The author is a little simplistic in his invocation of American nostalgia. Teddy Roosevelt preached that corporations needed to be controlled in the public interest but that was mostly fraud. Corporations may have been paranoid about FDR but they were still very much in control. Inequality stayed the same from the beginning to the end of his rule. But his empowering to some extent of unions did play a role in eventually creating the American Middle Class. Gene Debs was a much better American hero.
The author's "new democracy" scheme for America, though accepting capitalism, goes a long way towards expanding democracy in this country.

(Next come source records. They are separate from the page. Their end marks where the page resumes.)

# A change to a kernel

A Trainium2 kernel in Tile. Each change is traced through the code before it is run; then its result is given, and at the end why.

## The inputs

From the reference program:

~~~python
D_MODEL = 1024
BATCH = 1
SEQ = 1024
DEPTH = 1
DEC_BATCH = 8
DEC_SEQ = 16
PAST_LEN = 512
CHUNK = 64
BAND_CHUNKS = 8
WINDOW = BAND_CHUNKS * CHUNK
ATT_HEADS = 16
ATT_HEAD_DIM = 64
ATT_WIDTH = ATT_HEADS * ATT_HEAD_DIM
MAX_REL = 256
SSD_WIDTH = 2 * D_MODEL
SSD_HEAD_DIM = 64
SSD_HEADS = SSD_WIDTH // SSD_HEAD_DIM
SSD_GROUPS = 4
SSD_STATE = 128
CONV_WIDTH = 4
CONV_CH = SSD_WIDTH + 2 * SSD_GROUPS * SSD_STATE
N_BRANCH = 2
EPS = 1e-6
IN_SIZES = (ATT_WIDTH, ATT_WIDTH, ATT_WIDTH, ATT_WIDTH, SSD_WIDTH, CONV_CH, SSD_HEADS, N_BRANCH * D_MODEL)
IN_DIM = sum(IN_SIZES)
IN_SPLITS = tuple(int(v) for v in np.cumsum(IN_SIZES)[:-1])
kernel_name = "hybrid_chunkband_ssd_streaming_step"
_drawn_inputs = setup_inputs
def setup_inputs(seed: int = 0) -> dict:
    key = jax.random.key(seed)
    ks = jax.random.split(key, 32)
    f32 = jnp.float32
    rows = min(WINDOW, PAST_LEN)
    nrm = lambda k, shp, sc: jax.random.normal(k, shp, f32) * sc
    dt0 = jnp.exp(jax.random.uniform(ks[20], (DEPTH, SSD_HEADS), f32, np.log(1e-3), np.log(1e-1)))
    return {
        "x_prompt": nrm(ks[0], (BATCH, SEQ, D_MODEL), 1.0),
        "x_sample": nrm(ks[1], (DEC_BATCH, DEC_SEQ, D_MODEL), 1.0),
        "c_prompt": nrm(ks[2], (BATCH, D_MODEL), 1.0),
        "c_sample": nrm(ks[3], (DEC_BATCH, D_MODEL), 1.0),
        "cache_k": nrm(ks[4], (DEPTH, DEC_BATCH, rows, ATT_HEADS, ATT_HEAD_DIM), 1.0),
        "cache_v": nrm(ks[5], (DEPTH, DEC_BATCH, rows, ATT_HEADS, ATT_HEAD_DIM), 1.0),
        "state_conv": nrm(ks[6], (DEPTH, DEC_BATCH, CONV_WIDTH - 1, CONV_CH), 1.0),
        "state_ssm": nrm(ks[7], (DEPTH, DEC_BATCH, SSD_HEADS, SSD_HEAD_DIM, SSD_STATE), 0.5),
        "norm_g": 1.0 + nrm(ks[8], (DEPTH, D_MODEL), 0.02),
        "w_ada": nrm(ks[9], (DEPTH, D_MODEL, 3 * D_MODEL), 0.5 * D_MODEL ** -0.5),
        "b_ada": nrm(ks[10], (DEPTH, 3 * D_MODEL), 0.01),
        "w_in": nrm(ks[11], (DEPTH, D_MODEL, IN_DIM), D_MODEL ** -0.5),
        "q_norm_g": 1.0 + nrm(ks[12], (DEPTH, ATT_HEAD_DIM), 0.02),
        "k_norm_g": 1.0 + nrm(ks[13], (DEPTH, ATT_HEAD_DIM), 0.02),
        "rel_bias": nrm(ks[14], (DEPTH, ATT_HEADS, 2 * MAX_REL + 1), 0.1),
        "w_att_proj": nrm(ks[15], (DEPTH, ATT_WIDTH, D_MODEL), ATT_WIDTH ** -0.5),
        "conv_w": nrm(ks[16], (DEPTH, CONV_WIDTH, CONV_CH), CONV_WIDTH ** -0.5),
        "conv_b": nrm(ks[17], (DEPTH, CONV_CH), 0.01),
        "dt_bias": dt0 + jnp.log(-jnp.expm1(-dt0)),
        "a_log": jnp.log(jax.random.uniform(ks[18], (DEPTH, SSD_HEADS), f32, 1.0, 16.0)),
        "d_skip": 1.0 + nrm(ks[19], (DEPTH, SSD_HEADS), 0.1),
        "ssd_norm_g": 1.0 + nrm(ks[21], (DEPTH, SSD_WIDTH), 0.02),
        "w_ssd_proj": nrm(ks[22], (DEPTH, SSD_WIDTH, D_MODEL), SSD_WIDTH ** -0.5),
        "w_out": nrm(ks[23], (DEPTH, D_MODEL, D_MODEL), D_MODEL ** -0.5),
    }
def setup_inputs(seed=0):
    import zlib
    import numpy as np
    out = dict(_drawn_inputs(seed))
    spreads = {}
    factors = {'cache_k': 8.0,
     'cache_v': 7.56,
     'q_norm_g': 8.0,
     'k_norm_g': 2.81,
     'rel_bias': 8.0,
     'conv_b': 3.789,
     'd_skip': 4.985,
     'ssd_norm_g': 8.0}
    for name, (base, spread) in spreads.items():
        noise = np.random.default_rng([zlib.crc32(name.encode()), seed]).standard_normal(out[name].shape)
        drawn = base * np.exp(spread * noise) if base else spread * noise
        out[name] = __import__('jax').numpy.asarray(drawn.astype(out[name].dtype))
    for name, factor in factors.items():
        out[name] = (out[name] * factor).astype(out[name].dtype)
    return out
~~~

I think the author should have made his factual points less vague; as it is, his main concentration seems to be to exhort the reader.

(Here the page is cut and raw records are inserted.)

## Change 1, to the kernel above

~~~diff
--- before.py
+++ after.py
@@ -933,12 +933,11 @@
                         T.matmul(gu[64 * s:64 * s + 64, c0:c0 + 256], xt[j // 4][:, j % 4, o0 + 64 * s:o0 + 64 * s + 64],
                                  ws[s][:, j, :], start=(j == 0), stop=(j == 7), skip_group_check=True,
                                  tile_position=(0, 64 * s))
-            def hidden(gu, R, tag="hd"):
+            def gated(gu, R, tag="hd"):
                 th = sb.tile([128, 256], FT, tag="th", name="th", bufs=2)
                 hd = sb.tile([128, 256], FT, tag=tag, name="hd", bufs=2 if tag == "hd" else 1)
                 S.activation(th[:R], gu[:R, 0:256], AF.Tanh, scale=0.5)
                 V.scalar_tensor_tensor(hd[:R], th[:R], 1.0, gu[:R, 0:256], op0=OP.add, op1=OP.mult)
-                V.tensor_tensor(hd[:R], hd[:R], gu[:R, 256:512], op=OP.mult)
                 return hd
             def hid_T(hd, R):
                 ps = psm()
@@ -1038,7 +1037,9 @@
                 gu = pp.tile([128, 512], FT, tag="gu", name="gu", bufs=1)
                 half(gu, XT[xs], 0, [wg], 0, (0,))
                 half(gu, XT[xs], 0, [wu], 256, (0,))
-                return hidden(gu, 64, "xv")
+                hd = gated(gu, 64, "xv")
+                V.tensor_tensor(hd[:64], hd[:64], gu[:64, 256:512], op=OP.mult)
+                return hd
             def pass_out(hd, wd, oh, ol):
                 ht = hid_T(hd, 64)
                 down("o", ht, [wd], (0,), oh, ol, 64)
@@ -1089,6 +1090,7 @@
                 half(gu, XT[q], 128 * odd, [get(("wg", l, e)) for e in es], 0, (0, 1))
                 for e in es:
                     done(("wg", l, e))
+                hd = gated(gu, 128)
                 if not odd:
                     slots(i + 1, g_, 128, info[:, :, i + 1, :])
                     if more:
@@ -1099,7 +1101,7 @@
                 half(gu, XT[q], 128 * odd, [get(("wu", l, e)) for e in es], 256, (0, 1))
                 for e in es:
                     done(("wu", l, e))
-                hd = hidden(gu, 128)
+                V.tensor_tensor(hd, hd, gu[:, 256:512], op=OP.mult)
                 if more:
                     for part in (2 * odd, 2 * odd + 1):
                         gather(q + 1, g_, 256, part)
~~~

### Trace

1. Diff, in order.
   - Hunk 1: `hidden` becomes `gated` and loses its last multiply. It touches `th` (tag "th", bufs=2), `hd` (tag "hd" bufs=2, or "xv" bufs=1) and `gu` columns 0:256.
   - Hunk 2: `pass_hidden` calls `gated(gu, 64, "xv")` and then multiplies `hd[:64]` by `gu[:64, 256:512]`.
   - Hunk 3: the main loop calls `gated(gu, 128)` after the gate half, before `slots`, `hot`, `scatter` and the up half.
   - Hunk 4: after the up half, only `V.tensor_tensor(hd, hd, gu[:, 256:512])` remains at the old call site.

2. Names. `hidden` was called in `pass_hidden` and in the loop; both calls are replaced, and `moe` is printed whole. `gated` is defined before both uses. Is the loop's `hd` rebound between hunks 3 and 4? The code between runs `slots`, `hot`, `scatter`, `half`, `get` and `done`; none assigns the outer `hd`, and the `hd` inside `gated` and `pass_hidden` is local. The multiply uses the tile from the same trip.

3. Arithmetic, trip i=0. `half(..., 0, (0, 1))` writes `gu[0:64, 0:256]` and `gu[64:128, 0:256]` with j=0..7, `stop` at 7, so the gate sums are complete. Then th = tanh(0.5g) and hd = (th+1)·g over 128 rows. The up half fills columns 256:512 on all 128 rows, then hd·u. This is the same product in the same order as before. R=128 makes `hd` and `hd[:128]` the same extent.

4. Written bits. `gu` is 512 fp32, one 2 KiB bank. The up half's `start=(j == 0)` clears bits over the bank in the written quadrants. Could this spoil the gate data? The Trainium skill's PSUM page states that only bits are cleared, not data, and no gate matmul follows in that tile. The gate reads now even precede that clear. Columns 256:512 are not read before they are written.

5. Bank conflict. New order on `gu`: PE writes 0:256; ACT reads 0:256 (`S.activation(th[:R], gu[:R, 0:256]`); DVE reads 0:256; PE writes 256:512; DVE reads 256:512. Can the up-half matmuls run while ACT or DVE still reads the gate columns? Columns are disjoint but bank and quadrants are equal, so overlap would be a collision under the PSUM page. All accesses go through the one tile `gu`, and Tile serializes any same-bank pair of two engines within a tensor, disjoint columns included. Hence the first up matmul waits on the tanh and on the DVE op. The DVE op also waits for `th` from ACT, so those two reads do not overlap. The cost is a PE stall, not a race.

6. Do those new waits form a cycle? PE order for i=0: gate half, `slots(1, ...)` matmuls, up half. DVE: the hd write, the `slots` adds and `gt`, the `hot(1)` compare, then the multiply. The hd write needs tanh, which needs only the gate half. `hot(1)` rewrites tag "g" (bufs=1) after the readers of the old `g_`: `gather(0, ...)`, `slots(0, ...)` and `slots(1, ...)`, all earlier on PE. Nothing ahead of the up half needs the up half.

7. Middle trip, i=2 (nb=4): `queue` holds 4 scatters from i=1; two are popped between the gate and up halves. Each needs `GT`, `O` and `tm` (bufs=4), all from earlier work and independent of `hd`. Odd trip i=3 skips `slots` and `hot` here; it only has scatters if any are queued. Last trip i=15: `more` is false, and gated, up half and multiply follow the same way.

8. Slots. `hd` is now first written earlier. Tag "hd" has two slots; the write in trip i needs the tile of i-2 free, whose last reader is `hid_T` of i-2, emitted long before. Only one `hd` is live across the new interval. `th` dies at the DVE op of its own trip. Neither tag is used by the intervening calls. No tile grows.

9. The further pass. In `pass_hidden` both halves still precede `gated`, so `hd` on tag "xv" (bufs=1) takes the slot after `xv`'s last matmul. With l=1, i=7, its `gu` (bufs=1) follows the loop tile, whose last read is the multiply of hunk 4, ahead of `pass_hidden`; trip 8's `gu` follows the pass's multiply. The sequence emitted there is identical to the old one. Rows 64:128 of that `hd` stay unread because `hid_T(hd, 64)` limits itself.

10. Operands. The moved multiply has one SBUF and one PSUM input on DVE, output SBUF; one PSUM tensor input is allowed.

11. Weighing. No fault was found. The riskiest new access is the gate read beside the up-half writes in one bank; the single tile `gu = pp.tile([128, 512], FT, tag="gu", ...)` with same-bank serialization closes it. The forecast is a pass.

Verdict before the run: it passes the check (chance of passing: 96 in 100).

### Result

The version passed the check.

Rating:  Summary: The political landscape will never again look the same Review: When I first heard that Charles Derber's new book was entitled "Regime Change Begins at Home," I chuckled, and figured that he'd joined the Al Franken/Michael Moore wing of political sloganeering. Not that I have anything against Franken and Moore -- far from it -- but I expect greater depth from Derber, whose fine "Corporation Nation" was the first book to not only sound the alarm against corporate power but also dig into its roots. So I got a copy of "Regime Change Begins at Home" -- and found not only the hoped-for depth but also a entire new perspective on politics that, once seen, is obviously true. This is quite simply the most important political book I've read in years. I urge you to get a copy as soon as you can, read it, and spread the word to your friends to do the same. This is a book that can make a difference in the direction of our country and the world, but only if lots of people read it. Happily, Derber writes not like the academic he is but in a clear, simple, populist style. I won't go on and on. Suffice it to say that Derber, a sociologist and political economist at Boston University, uses the word "regime" not as an epithet but in its deepest meaning. He says that American political history since the Civil War has had only five regimes, each spanning several presidencies; we are now living in the Third Corporate Regime. The First Corporate Regime lasted from 1865 to 1901, when it was supplanted by the Progressive Regime; that was supplanted by the Second Corporate Regime during the Roaring Twenties; it gave way to the New Deal Regime, which lasted longer than any other but ended in 1980 as the Third Corporate Regime took power with Ronald Reagan. Regimes come and regimes go, Derber makes clear, and he delves into why they go and the necessary ingredients of regime change. Read this book and you will see George Bush, John kerry, and Howard Dean in new light. The good news is that Derber sees and describes wide cracks in the Third Corporate Regime, and suggests how to stick crowbars in them and get on with regime change. It all makes elegant sense. Please, for the good of our nation and the world, get this book and read it -- and act on its wisdom.